Beyond Brooks’s affirmation at the Rule 11 colloquy that he was satisfied with Scott’s advice and advocacy, the court found Brooks’s allegations concerning Scott’s representation not persuasive for several reasons. At the hearing on Brooks’s motion to withdraw his plea, Scott recounted the steps she had taken on her client’s behalf. Heeding Brooks’s instruction to prepare for trial, Scott moved to sever the two charges and to suppress evidence seized at the time of Brooks’s arrest. Although the court ultimately denied both motions, it conducted a suppression hearing at which Scott vigorously argued her client’s position. Scott requested and was granted several continuances in order to gather additional evidence, including an independent ballistics analysis, intended to bolster Brooks’s defense at trial. And the court rejected Brooks’s specious contention that Scott’s failure to develop either an alibi or a justification defense demonstrated a lack of fidelity to his cause.[6] Brooks eventually conceded Scott had simply informed him that developing a defense to the charges was “going to be hard,” a reality the court attributed to Brooks’s clear culpability.
As for Scott’s allegedly erroneous sentencing advice, the court permissibly accorded little weight to Brooks’s assertion that Scott had counseled him to anticipate his maximum sentencing exposure to be in line with the mandatory minimum of fifteen years.
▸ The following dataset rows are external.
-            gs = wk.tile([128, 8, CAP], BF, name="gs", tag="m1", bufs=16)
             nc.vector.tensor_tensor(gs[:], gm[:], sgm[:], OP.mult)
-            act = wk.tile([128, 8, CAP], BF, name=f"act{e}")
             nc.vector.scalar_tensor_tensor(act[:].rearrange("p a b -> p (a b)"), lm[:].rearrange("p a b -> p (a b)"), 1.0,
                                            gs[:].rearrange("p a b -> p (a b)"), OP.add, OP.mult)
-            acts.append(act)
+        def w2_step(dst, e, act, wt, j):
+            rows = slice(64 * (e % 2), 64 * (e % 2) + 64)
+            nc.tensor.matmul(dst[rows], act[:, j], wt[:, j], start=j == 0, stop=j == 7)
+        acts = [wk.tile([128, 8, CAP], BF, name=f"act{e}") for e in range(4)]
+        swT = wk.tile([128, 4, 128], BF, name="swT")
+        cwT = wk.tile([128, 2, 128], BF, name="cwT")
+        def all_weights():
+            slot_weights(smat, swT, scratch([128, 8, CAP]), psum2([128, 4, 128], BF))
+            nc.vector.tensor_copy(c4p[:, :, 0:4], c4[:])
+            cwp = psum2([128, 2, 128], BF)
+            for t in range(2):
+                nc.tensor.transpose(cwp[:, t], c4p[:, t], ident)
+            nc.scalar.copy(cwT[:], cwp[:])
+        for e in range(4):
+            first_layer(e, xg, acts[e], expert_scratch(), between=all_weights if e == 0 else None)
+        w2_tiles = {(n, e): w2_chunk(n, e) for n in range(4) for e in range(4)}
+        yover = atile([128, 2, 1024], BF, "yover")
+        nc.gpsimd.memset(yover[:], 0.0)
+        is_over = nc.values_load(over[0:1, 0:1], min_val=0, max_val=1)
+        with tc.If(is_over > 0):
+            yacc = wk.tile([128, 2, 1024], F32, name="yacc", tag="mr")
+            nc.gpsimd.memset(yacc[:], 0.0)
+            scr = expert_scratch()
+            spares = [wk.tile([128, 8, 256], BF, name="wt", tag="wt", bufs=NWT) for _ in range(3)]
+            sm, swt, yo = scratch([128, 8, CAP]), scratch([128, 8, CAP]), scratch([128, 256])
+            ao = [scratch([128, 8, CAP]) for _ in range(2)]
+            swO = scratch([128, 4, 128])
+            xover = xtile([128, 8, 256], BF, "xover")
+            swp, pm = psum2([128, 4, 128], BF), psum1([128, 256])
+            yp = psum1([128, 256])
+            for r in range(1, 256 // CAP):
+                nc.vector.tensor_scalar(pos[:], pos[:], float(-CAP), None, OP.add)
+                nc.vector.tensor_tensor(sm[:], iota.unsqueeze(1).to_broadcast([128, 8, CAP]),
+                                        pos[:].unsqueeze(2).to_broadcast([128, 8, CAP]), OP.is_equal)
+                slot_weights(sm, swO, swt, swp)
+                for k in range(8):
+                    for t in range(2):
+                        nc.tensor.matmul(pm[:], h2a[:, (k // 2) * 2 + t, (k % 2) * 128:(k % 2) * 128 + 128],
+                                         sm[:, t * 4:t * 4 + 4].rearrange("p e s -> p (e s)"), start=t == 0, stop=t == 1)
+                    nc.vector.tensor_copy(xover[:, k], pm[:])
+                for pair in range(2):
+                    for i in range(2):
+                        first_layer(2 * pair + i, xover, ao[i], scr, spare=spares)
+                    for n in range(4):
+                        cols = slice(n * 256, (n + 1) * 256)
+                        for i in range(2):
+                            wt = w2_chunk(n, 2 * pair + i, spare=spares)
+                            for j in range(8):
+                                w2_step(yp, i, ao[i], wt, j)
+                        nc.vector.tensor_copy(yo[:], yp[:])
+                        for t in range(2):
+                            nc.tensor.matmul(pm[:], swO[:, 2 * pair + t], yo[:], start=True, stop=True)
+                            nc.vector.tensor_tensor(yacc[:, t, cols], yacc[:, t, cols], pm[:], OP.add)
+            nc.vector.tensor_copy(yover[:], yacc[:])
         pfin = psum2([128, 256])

Scott testified at length about her discussions with Brooks regarding how the sentencing guidelines would likely apply were he to plead guilty, and the court found her testimony credible.[7] Nevertheless, because the court explicitly and accurately admonished Brooks regarding his maximum potential exposure and the court’s discretion during the Rule 11 colloquy, Scott’s alleged conjectures about Brooks’s sentence were legally “irrelevant.” United States v. Shedrick, 493 F.3d 292, 299 (3d Cir. 2007); see also United States v. Mustafa, 238 F.3d 485, 492 (3d Cir. 2001) (“[A]ny alleged misrepresentations that [the defendant’s] former counsel may have made regarding sentencing calculations were dispelled when [the defendant]
Page 101
was informed in open court that there were no guarantees as to sentence, and that the court could sentence him to the maximum.”).
Required to set forth strong reasons for withdrawal, Brooks instead offered only dubious allegations that were flatly rebutted by Scott. Having observed Brooks testify at both hearings, the court declared it had “no doubt that at the time he entered his guilty plea he did so with a full appreciation of the import of his actions, admitting all the facts attendant to the elements of the crimes with which he was charged.”Brooks, 2010 WL 2105166 at *5, 2010 U.S. Dist. LEXIS 57650 at *12; see also See DiFederico v. Rolm Co., 201 F.3d 200, 208 (3d Cir. 2000) (“[T]he district court’s findings involved credibility determinations which are supported by the record and which we will not second-guess.”). Because Brooks failed to proffer sufficiently strong reasons for permitting withdrawal of his plea, the court properly found this factor weighed against granting his motion.
III.
Brooks has not carried his “substantial” burden of demonstrating a “fair and just reason” for withdrawing his guilty plea. See Jones, 336 F.3d at 252. Therefore, we will affirm the judgment of the District Court.